World Drug Report
The World Drug Report is a United Nations Office on Drugs and Crime annual publication that analyzes market trends, compiling detailed statistics on drug markets.
Criticism
The report has now been criticized for its accuracy and the figures are said to be gross exaggerations of global market drug valuation.
In their article, Measuring Global Drug Markets, Peter Reuter and Victoria Greenfield claim that the UNDCP overlooks factors like consumer-base (using numbers from a drug consumer base like the US, for heroin, to determine the flow and price, when in actuality they only constitute around 5% of the heroin globally, and at much higher prices than Southwest and Southeast Asia). Another fundamental problem with the drug data they cite is that it reflects not the “ trade flow but the estimate of turnover.” The article projects an estimated valuation number for global drug market to be at $20–25 billion annually which is a stark contrast to the UNDCP’s $500 billion.
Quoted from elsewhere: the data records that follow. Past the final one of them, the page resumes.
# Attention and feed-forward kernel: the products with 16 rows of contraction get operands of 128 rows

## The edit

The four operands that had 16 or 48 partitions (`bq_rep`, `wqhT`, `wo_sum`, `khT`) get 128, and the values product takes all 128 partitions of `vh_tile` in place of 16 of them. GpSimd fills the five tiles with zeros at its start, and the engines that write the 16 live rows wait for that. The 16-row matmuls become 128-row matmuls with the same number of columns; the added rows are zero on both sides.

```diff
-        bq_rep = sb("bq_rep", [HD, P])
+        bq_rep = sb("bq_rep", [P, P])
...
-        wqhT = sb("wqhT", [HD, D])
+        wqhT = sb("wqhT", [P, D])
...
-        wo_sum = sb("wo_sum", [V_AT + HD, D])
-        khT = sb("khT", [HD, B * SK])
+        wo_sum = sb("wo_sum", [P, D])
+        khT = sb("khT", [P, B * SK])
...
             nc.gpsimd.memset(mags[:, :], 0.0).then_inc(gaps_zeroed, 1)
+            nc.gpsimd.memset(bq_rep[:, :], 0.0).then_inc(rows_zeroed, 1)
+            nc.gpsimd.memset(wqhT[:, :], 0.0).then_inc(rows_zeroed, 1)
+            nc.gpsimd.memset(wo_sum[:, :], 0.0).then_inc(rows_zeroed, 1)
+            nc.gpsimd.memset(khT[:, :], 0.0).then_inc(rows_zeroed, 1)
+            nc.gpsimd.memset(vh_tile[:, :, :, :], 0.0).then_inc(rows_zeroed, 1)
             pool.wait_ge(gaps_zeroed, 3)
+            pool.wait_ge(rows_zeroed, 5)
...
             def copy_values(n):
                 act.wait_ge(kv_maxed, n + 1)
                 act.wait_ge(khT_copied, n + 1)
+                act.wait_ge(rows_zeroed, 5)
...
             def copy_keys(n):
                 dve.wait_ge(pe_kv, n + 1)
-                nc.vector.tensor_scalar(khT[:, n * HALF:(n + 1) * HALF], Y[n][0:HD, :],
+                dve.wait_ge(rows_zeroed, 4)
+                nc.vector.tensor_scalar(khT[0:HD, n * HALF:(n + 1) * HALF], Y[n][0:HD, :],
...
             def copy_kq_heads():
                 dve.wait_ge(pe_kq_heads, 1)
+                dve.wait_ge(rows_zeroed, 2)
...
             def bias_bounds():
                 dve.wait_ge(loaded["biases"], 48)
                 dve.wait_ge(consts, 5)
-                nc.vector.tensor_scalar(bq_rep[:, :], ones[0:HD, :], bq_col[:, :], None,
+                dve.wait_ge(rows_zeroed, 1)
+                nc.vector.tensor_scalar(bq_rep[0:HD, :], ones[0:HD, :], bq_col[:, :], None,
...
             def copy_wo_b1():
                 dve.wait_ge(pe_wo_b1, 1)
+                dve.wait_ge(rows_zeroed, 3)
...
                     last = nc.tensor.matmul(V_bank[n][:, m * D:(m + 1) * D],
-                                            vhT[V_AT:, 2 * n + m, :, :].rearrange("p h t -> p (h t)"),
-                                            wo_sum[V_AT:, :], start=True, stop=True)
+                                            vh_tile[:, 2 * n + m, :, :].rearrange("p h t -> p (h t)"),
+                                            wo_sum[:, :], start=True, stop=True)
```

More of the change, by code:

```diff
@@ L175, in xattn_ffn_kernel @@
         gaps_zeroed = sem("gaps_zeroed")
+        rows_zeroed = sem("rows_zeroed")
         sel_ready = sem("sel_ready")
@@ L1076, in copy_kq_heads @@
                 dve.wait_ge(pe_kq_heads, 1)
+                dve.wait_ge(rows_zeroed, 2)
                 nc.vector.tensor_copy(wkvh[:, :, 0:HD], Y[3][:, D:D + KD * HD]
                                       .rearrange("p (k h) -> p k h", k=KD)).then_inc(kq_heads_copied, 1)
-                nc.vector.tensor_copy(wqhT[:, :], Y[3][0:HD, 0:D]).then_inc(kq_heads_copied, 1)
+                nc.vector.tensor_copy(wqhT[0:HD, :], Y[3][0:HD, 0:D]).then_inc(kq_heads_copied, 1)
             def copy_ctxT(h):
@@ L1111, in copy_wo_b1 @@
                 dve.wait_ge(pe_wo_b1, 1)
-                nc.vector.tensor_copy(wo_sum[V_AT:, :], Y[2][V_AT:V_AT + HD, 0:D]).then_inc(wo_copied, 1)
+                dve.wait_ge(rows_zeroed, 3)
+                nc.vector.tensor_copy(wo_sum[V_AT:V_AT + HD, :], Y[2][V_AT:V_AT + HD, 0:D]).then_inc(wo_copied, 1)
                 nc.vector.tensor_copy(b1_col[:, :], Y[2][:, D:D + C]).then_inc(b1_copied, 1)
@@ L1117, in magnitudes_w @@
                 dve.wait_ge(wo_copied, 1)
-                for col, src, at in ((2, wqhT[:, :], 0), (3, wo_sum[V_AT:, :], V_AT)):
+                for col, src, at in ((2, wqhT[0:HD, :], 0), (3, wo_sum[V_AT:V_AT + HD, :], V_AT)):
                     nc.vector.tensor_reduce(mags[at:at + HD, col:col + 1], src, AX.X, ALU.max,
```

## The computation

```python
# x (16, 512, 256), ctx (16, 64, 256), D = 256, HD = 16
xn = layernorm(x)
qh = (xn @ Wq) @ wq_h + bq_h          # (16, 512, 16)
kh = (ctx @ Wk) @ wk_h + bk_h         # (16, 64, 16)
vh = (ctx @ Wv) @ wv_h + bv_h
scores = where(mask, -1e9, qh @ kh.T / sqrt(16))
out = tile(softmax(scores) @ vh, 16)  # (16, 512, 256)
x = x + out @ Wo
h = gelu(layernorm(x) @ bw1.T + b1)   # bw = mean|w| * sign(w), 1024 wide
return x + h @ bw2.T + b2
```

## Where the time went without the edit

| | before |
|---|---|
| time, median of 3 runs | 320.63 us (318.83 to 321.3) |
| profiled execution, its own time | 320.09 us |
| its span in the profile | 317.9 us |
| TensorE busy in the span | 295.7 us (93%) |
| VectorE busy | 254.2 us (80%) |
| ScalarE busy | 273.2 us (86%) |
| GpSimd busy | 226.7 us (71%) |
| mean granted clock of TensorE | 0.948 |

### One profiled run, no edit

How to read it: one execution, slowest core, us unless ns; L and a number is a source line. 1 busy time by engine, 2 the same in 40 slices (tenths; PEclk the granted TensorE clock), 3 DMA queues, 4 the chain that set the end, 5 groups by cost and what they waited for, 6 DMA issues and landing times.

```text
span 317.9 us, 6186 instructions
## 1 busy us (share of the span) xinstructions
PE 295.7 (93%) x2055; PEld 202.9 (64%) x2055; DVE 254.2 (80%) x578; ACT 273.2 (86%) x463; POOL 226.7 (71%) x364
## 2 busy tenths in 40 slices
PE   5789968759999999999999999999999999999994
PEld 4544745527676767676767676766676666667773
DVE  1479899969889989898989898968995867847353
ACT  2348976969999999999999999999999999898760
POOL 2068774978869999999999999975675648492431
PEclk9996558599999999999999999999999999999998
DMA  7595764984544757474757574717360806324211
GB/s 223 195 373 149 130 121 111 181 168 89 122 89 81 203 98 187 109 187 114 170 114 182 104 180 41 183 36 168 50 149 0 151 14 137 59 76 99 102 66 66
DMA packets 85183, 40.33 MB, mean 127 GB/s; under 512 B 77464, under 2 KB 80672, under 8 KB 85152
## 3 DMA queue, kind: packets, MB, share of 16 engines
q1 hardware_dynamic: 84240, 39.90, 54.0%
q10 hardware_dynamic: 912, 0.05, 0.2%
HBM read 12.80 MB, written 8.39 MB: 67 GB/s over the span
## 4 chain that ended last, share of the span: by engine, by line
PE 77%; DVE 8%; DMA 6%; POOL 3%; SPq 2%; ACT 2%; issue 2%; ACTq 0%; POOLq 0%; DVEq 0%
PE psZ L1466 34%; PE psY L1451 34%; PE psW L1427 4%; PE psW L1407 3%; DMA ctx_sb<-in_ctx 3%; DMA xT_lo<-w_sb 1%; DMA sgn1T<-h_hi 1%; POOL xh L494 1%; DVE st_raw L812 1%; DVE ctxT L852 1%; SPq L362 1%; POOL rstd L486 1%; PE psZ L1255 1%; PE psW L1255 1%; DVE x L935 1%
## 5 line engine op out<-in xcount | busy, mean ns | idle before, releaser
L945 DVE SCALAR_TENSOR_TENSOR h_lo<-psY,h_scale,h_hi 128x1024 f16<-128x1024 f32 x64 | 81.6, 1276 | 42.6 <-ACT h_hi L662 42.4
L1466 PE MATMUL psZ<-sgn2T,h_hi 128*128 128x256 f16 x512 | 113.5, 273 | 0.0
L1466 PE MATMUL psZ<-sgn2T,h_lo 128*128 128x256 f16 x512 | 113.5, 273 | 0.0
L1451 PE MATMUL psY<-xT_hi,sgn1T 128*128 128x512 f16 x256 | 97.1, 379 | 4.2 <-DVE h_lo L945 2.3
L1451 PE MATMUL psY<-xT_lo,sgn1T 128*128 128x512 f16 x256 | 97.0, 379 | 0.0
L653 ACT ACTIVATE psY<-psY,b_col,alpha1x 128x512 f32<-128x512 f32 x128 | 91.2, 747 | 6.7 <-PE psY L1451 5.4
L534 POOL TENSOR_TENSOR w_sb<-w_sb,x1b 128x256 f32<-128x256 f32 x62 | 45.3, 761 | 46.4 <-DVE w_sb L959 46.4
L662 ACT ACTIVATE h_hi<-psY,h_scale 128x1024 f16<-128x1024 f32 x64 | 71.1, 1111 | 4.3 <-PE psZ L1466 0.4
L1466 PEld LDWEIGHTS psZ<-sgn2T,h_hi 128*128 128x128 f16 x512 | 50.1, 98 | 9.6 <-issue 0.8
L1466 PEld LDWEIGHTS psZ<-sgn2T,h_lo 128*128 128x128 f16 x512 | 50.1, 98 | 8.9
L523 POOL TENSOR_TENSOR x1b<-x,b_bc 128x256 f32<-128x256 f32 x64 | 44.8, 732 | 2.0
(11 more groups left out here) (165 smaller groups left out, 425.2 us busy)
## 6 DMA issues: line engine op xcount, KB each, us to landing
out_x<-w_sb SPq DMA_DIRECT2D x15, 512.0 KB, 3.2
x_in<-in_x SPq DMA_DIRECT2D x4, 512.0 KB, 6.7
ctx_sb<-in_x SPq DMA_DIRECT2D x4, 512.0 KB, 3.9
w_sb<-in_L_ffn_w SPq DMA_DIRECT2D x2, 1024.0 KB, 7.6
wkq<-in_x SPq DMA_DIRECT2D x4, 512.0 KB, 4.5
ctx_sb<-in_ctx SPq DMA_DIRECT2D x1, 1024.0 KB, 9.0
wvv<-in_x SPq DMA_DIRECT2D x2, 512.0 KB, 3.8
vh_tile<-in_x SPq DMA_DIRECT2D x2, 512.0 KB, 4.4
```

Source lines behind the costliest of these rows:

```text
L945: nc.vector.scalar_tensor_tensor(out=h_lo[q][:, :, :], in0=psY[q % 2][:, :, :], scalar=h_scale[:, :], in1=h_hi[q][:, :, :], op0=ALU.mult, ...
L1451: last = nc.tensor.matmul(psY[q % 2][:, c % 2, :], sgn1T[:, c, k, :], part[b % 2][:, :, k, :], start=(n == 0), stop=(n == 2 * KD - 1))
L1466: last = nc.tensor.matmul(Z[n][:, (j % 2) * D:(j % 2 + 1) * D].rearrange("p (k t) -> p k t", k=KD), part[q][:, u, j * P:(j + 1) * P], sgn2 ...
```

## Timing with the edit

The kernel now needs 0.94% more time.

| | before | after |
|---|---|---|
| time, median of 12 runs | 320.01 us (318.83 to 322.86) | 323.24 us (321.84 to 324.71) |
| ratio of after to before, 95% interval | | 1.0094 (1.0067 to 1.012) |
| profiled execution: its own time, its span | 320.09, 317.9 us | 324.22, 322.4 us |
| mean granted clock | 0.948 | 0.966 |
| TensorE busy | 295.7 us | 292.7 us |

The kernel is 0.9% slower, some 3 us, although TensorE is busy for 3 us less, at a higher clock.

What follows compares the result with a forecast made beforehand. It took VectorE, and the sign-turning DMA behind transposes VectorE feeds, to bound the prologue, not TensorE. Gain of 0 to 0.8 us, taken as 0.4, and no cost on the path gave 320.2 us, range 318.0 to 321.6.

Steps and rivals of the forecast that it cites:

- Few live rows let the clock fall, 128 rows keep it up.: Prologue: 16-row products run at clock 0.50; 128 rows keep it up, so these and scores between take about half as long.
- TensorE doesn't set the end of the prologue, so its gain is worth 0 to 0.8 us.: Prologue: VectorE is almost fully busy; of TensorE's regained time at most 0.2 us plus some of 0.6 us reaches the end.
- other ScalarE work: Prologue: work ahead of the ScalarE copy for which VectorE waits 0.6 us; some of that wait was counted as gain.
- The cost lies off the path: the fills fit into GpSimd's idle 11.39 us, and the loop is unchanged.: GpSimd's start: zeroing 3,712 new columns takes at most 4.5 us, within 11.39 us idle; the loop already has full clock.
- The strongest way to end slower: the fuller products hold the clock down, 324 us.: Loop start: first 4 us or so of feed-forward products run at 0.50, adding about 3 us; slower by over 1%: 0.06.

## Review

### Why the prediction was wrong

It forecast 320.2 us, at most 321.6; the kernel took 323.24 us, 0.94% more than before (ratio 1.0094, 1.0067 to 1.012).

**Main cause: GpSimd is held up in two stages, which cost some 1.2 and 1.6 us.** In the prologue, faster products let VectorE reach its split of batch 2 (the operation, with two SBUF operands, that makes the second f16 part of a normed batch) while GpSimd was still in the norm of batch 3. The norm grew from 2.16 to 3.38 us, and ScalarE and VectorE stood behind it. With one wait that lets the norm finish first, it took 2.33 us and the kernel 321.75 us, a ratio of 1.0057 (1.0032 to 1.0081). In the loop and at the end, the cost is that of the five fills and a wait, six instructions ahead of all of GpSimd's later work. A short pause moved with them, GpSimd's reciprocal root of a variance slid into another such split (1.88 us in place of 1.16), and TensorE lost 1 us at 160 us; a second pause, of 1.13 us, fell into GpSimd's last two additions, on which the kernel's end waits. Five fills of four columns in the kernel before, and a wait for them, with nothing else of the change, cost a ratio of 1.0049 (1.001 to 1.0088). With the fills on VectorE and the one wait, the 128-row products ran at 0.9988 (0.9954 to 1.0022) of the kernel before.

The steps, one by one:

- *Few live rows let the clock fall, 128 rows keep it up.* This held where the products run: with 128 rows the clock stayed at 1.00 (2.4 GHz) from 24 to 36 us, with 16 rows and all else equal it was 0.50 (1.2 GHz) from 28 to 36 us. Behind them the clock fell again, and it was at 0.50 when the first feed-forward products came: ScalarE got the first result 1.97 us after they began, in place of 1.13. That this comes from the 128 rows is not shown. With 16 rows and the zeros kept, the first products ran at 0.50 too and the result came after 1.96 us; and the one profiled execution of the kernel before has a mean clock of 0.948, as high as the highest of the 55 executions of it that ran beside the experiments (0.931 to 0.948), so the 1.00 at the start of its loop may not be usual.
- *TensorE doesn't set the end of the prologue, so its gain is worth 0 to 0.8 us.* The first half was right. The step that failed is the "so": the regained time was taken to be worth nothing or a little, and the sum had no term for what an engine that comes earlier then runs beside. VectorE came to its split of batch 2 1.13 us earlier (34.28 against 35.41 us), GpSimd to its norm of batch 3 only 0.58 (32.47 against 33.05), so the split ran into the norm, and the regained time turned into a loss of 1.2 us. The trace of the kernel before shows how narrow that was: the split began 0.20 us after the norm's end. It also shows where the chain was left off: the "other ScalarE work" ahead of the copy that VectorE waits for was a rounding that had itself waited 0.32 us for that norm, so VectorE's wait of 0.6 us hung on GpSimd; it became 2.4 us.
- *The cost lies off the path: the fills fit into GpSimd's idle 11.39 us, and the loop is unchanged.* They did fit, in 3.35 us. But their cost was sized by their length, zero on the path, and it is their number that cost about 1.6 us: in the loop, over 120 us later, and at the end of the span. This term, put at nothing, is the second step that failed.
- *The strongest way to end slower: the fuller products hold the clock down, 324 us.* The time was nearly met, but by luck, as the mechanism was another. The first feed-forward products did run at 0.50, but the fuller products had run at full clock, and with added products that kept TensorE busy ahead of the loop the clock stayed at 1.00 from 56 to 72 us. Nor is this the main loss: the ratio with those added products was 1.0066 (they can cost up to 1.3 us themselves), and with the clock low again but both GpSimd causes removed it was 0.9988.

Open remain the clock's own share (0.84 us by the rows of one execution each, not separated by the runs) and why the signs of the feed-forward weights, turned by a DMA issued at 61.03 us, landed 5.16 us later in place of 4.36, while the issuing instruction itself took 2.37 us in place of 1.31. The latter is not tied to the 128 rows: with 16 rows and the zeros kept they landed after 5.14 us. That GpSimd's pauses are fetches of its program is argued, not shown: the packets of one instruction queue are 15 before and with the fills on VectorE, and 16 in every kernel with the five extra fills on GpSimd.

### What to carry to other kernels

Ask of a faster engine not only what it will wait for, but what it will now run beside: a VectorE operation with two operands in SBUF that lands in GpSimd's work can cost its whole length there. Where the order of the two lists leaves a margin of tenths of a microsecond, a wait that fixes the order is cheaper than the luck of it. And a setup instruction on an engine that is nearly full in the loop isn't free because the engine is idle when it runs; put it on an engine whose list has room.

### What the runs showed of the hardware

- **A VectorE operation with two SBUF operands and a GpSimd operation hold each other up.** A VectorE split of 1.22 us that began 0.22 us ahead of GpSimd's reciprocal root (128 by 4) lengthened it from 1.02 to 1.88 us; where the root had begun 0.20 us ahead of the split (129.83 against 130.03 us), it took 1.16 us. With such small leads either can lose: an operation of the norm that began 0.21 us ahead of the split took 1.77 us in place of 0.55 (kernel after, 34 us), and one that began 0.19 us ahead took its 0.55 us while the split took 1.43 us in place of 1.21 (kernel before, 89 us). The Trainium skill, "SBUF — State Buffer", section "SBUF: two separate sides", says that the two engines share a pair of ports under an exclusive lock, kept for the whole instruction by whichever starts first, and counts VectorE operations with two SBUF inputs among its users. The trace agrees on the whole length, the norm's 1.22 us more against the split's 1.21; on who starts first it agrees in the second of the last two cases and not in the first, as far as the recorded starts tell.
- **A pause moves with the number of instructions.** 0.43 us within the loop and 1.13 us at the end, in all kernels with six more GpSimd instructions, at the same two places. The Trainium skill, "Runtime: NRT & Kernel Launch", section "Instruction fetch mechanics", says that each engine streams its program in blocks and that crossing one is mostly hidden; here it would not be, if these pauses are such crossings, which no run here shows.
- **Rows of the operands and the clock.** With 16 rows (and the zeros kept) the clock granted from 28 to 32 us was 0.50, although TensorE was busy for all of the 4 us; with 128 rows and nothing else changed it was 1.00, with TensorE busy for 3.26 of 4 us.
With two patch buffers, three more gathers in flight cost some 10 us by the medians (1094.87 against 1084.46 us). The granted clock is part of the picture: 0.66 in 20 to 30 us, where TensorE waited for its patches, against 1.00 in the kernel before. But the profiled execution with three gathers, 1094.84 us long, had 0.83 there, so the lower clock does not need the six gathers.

In their book Sex, Drugs, and Body Counts: The Politics of Numbers In Global Grime and Conflict, Peter Andreas, Kelly M. Greenhill too argue that these figures may be, and in fact often are, distorted and manipulated. They write, “ Illicitness makes possible a politics of numbers.” Andreas and Kelly discuss how political actors may play with the numbers intentionally. They cite a few incentives for the inflation distortion and fabrication of numbers, one of the main ones being that the government or any NGO is viewed in a positive light, if it is seen as providing good security (high number of drug confiscations) to a big threat (the inflated number of drug trade).